Отношения с начальниками отделов у Чинарьяна оставались в целом ровные. Единственно, в чем он никогда и ни перед кем не поступался, это в требовательности. Если материал запланирован в номер, значит, он обязательно и вовремя должен быть сдан. Причем непременно хорошего качества.

Сотрудники знали особенности характера ответственного секретаря. Думается, постоянная требовательность Чинарьяна, его забота о людях помогали им работать еще увереннее и инициативнее, с полной отдачей сил.

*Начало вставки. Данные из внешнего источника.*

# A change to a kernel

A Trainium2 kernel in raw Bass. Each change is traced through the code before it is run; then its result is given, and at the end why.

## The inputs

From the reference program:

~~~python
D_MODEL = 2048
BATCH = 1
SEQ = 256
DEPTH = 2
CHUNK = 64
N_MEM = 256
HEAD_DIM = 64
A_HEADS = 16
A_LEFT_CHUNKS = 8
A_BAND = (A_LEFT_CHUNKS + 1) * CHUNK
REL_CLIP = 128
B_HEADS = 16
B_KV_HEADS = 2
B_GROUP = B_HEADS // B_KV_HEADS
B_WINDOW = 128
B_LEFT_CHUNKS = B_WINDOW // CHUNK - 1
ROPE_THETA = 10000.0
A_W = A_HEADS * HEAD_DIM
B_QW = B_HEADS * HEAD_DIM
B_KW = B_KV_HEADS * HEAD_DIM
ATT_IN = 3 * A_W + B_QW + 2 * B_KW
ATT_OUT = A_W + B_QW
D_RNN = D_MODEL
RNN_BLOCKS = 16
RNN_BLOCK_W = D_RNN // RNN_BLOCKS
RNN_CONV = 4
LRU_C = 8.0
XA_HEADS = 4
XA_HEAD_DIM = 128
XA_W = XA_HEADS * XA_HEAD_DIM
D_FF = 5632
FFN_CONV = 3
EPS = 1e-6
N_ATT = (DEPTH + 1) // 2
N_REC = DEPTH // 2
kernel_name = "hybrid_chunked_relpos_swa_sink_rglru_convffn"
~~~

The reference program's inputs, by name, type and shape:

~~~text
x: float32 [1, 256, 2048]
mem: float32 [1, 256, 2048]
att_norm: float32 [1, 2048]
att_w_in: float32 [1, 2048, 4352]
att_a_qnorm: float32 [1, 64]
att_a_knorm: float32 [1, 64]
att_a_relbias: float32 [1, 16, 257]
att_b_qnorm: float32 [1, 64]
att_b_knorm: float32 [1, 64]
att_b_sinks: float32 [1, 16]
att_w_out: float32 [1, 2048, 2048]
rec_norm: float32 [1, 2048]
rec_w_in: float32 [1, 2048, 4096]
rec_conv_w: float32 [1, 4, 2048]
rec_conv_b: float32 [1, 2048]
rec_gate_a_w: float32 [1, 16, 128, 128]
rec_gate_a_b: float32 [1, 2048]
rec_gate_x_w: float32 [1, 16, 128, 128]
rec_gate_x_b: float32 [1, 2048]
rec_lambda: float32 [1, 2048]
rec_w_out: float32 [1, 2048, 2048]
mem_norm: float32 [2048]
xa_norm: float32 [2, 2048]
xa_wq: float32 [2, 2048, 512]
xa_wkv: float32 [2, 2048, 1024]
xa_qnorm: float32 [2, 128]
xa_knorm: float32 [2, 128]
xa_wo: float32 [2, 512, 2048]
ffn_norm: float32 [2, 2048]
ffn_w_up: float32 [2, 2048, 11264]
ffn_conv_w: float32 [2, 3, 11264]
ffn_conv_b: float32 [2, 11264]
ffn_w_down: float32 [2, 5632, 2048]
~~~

В газете все чаще появлялись материалы об опыте боев в лесисто-болотистой местности, о том, что побеждает смелый и находчивый. Писала газета и об умении использовать подручные средства для достижения успеха в бою, об умении действовать лопатой, пилой, топором во время переправы через малые реки. [152]

Почти в каждом номере мы печатали корреспонденции о подвигах саперов, разведчиков и других воинов, проявивших мужество и мастерство в борьбе с врагом. В один из последних февральских дней майор А. Чинарьян принес в цинкографию клишированный заголовок «Подвиг сапера Мартынова».

— Надо бы сделать поскорее, — сказал он. — Этот материал думаем дать в номер.

Цинкограф тут же приступил к работе. Клишированный заголовок был готов вовремя. Наутро газета вышла с шапкой на всю полосу: «Бессмертно имя воина Мартынова!» Далее рассказывалось о герое.

В ночь на 20 февраля 1944 года, говорилось в статье, сапер краснознаменной части Иван Мартынов совершил бессмертный подвиг. Ценой своей жизни он обеспечил выполнение приказа командира, проделав проход для разведчиков.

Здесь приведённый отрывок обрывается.